AVAILABLE DATA:
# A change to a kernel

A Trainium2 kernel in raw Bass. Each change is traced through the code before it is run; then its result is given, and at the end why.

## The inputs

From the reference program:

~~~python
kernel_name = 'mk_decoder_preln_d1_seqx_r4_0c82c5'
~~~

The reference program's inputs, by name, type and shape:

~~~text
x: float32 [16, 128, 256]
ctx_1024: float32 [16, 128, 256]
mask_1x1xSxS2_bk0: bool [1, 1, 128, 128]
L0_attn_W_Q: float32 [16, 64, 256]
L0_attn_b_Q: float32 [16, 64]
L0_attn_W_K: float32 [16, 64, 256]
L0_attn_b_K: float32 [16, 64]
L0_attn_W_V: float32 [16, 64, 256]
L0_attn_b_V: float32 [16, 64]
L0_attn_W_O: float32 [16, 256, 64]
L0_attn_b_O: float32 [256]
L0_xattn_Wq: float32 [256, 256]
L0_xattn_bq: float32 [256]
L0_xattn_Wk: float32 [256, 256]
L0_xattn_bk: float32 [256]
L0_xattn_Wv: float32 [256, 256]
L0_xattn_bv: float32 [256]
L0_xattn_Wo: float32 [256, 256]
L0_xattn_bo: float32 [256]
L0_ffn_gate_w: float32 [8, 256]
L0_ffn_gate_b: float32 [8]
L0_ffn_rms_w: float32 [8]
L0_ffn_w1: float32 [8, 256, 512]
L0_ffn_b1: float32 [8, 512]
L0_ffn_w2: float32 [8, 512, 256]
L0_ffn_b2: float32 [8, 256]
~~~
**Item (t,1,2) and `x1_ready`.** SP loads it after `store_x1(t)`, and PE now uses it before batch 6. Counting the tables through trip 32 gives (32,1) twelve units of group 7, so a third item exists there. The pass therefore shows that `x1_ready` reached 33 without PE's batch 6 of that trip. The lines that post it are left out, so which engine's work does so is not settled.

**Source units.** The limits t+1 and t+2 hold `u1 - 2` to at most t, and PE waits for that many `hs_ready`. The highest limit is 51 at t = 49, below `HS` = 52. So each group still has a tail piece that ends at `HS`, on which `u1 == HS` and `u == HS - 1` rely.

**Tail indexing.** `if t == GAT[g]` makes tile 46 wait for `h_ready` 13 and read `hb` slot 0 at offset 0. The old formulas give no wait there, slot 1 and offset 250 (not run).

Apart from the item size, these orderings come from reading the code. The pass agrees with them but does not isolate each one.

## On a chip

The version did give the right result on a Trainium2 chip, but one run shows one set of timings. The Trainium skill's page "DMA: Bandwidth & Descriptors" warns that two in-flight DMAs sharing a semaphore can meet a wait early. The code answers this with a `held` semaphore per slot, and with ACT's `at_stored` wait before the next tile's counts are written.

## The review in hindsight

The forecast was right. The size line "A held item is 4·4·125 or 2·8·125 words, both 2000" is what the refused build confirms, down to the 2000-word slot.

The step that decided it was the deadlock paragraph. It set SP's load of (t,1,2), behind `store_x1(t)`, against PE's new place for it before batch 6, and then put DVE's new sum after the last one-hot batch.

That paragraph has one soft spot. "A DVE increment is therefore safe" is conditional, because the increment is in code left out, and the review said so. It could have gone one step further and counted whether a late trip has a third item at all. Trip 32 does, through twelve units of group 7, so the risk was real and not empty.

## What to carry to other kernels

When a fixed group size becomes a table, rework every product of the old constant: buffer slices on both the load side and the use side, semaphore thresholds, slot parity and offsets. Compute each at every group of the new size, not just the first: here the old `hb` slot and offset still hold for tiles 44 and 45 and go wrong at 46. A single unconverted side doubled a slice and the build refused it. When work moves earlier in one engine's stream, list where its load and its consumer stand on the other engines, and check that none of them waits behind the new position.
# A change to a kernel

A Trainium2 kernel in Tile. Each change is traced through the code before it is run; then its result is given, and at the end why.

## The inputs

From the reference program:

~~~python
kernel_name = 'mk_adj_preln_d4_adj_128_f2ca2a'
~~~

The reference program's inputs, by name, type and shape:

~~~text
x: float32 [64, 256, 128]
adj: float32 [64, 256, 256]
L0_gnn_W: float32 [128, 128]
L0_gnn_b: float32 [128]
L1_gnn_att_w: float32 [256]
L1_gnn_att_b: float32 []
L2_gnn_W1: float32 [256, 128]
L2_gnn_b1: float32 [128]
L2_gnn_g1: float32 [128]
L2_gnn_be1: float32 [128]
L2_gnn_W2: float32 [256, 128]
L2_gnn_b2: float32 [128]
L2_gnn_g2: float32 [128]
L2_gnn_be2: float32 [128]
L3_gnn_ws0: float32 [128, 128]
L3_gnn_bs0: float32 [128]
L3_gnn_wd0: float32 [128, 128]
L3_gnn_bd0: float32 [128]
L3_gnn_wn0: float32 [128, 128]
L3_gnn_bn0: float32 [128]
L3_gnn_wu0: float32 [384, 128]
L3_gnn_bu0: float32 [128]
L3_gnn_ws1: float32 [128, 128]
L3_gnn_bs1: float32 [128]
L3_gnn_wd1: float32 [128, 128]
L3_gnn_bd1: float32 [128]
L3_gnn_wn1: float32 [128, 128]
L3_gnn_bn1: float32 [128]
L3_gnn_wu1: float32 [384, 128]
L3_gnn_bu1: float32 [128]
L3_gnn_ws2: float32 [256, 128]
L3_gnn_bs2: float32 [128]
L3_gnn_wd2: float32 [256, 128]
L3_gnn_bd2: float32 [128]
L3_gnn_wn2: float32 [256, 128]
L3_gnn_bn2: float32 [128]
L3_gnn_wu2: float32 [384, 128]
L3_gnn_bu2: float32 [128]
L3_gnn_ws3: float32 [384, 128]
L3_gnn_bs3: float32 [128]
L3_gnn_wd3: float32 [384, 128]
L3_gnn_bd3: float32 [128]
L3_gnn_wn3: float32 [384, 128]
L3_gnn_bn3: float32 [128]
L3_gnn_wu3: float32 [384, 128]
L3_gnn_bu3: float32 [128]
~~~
...
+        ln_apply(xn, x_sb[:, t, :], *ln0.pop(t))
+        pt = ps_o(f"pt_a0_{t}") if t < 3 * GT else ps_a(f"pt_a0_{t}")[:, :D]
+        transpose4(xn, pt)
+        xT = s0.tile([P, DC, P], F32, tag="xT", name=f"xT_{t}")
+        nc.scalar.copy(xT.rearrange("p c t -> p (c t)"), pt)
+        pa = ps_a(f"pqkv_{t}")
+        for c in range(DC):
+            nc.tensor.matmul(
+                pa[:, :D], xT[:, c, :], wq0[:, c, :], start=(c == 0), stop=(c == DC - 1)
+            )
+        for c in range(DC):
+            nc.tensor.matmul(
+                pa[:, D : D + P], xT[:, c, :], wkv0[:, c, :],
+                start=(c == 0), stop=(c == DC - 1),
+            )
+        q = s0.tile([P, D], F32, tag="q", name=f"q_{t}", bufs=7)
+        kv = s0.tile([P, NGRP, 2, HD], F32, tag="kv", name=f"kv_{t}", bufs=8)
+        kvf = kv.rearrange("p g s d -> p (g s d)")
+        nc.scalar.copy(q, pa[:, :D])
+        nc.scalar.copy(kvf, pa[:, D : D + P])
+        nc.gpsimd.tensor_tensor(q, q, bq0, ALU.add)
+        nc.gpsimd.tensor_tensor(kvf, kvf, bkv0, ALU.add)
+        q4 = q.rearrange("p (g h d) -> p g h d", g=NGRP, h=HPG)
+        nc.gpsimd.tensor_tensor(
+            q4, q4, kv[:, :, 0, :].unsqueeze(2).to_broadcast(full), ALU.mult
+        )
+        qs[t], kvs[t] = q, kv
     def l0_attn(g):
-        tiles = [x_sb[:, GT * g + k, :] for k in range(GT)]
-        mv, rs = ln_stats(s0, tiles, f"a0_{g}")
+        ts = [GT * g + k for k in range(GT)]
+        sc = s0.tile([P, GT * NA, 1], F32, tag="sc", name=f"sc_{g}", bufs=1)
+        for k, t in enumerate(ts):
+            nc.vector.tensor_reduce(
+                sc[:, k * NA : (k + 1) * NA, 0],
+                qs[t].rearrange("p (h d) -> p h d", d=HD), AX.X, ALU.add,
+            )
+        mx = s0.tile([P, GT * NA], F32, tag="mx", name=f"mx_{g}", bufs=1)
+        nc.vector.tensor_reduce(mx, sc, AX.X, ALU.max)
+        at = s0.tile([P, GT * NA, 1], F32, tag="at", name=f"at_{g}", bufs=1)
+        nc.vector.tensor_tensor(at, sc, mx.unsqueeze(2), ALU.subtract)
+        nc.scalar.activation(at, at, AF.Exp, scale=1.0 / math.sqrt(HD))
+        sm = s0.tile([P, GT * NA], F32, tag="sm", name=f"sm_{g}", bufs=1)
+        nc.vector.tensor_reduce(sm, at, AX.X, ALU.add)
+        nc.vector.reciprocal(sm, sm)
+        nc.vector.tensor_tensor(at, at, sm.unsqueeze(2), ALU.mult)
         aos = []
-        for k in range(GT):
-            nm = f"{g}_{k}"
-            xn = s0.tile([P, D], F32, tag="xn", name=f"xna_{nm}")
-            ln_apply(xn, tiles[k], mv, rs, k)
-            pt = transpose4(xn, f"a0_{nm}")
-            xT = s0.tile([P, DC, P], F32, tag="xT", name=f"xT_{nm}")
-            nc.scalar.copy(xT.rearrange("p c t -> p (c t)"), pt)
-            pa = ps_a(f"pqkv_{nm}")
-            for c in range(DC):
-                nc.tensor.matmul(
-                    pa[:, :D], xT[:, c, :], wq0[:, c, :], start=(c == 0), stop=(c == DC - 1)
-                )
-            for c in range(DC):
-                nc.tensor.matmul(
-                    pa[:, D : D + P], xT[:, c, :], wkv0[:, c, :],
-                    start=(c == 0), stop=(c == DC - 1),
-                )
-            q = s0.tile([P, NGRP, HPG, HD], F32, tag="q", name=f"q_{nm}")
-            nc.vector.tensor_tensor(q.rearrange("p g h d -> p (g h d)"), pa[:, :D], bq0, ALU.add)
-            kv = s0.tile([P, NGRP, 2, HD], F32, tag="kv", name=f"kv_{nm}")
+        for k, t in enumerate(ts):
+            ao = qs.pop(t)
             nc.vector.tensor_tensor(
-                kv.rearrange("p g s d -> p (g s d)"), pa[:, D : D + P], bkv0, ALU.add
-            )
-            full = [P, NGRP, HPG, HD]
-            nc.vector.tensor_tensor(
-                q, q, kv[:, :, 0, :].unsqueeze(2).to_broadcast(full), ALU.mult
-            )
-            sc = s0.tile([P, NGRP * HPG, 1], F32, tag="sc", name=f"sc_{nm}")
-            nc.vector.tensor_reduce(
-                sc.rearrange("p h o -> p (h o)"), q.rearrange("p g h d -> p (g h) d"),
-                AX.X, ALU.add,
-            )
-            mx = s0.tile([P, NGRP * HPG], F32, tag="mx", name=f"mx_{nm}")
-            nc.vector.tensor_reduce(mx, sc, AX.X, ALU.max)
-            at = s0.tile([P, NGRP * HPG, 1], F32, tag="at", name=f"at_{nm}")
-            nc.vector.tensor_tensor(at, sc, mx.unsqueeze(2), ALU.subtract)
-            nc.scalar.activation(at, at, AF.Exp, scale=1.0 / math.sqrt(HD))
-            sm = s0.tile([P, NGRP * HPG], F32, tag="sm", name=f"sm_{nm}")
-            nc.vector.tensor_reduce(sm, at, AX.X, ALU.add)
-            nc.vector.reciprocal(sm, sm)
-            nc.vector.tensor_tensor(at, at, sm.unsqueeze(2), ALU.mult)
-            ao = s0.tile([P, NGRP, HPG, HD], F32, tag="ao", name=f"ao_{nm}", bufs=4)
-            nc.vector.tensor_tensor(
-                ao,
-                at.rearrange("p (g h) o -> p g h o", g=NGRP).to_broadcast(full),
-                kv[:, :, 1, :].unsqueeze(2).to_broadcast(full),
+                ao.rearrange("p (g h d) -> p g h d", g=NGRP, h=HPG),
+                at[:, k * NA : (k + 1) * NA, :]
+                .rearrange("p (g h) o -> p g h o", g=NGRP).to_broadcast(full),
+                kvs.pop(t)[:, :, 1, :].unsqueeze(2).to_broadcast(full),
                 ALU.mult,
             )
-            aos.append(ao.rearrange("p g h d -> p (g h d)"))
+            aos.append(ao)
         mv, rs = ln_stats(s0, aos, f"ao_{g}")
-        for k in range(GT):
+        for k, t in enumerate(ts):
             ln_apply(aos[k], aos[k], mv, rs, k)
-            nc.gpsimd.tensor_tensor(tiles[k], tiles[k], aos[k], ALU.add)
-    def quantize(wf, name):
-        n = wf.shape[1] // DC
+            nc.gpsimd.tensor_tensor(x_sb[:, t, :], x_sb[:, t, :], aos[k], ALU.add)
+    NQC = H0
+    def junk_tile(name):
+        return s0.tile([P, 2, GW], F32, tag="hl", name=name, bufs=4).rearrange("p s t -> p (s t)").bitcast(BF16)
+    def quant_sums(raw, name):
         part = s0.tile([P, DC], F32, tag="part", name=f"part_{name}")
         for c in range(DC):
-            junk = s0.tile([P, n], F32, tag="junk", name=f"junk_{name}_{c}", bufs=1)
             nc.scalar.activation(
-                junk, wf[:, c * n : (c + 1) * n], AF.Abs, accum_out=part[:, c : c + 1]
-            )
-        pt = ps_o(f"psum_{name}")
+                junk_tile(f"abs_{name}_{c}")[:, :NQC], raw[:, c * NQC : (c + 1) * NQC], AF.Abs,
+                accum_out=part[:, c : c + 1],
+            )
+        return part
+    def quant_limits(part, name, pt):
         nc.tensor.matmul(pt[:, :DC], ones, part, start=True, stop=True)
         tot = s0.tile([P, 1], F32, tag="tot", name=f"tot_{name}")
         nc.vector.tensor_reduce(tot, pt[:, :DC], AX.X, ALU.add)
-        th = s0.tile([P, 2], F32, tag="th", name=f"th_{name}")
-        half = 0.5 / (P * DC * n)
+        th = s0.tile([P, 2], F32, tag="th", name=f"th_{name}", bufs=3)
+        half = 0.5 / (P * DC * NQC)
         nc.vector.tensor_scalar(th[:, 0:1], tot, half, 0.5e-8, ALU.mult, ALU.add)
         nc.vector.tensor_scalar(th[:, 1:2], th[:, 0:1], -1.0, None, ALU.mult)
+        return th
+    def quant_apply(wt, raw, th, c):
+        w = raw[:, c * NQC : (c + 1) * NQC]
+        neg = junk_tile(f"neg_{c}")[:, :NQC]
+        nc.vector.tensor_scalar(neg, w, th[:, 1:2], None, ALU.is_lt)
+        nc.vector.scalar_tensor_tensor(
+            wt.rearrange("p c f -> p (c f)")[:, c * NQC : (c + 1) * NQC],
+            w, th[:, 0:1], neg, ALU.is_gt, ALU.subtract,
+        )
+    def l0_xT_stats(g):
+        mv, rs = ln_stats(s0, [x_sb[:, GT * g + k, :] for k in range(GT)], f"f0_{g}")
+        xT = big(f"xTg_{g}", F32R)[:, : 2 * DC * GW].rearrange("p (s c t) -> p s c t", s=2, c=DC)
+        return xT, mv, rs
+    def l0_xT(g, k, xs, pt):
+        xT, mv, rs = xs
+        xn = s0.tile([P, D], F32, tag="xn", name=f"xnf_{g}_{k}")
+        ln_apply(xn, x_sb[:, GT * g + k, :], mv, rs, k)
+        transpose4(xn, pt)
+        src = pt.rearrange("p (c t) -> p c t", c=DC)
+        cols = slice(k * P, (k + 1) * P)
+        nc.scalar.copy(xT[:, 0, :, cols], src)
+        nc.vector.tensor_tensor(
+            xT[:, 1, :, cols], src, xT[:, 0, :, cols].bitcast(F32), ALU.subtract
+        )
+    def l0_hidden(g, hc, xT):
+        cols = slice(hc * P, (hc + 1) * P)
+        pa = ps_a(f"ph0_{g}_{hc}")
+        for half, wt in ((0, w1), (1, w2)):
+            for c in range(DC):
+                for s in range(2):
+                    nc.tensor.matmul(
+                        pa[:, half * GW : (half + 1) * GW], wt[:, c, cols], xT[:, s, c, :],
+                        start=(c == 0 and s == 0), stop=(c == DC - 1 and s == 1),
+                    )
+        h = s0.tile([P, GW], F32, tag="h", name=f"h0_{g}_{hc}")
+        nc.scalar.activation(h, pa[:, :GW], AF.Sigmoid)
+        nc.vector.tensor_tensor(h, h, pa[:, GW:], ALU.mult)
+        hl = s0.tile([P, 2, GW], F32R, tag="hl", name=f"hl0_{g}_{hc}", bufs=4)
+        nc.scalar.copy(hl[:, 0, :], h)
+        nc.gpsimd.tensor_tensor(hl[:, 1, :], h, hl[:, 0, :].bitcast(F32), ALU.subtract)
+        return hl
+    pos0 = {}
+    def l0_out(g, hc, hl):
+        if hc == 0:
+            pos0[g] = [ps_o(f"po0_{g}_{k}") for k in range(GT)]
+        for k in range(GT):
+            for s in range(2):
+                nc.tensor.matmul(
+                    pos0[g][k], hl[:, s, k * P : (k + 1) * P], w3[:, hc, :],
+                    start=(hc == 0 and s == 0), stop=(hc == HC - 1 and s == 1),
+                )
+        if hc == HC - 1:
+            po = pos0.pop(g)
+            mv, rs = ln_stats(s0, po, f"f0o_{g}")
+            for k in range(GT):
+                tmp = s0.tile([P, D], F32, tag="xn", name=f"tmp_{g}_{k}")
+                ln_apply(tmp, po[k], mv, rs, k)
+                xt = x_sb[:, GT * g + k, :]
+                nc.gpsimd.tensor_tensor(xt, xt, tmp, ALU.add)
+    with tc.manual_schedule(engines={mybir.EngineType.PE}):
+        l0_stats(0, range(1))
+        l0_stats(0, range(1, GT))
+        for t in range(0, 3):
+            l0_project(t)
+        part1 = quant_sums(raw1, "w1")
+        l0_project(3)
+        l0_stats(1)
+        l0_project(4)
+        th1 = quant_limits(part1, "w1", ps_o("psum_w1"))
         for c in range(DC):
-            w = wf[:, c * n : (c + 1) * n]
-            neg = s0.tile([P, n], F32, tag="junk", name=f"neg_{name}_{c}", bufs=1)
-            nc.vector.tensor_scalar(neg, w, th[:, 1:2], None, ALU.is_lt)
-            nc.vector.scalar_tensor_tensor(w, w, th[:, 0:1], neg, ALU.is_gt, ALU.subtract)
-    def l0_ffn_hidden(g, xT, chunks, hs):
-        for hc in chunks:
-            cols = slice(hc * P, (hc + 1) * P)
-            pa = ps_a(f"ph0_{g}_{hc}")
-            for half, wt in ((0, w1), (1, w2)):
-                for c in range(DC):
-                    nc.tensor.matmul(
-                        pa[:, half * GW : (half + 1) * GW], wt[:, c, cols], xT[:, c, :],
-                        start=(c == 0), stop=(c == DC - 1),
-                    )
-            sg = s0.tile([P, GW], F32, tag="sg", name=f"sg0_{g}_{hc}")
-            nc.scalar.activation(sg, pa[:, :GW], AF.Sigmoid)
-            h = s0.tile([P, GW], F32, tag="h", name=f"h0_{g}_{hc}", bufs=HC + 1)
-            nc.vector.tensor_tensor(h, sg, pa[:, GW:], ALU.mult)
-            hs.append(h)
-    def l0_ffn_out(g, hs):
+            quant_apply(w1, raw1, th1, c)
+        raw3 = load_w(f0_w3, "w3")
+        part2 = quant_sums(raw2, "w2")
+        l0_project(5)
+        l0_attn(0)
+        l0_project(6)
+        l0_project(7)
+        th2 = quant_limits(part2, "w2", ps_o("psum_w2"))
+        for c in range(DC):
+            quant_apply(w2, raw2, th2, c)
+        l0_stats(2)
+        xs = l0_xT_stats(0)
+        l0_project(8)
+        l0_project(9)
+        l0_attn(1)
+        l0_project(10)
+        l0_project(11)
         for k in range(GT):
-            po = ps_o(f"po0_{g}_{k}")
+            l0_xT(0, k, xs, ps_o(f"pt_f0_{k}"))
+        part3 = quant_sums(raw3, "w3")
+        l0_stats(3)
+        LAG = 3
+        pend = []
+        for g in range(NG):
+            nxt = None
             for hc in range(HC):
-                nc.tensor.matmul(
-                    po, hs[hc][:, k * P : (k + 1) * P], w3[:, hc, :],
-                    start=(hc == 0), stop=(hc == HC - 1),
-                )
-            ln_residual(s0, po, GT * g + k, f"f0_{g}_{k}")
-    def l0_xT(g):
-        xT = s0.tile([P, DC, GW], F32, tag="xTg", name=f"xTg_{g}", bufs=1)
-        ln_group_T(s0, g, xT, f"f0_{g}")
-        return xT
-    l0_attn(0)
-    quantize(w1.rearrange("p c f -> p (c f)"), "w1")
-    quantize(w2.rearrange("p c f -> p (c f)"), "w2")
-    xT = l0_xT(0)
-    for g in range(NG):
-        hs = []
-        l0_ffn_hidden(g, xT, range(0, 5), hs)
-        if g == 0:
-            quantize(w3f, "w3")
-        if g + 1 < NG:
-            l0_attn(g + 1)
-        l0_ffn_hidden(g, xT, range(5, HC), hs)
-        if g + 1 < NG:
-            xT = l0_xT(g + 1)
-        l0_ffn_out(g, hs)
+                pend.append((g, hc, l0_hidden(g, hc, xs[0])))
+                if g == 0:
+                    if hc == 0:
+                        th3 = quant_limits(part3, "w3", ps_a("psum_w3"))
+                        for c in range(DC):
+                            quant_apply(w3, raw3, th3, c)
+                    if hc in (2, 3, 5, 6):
==
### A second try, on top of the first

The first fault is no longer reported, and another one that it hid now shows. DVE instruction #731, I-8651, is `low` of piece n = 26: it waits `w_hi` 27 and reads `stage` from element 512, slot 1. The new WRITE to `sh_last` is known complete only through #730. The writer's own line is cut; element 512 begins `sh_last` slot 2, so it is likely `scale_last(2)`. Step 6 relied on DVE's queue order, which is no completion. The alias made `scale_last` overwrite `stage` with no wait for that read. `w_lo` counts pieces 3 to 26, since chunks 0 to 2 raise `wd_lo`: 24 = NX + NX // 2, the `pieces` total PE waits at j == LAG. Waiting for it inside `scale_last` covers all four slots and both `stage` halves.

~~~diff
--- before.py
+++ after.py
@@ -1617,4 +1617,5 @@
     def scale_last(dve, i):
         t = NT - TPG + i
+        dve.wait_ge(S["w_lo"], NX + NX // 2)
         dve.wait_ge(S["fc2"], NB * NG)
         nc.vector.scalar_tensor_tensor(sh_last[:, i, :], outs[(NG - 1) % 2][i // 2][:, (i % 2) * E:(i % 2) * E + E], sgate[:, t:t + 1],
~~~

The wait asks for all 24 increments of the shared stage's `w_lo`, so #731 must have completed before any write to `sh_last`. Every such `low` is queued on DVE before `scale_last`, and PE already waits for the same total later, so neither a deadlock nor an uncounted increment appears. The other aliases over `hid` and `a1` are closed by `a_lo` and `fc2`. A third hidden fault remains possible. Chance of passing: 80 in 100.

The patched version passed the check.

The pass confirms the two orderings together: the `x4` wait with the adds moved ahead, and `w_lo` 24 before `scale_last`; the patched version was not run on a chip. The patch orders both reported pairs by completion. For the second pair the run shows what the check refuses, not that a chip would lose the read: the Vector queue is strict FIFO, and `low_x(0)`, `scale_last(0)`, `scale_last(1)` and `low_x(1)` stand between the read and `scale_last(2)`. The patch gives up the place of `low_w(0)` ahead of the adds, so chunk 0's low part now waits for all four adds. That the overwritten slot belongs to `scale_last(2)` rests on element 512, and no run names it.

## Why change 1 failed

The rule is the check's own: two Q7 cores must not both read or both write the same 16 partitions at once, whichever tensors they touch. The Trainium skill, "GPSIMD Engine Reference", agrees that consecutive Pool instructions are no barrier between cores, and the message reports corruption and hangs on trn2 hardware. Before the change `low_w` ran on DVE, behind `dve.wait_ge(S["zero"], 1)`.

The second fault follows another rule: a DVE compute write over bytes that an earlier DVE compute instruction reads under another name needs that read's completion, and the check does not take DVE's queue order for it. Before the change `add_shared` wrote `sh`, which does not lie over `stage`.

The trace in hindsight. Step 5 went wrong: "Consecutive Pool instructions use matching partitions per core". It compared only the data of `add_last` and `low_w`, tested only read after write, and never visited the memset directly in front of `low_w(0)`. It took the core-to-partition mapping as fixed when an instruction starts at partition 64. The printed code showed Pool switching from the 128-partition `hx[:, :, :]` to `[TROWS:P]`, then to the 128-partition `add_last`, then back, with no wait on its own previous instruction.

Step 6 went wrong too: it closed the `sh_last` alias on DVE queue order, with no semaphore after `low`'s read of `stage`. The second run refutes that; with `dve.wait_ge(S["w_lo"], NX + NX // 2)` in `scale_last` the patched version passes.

TO DO:
Only a number is needed here: the count of lines above that hold the string "sqrt".

EXERCISE ANSWER:
2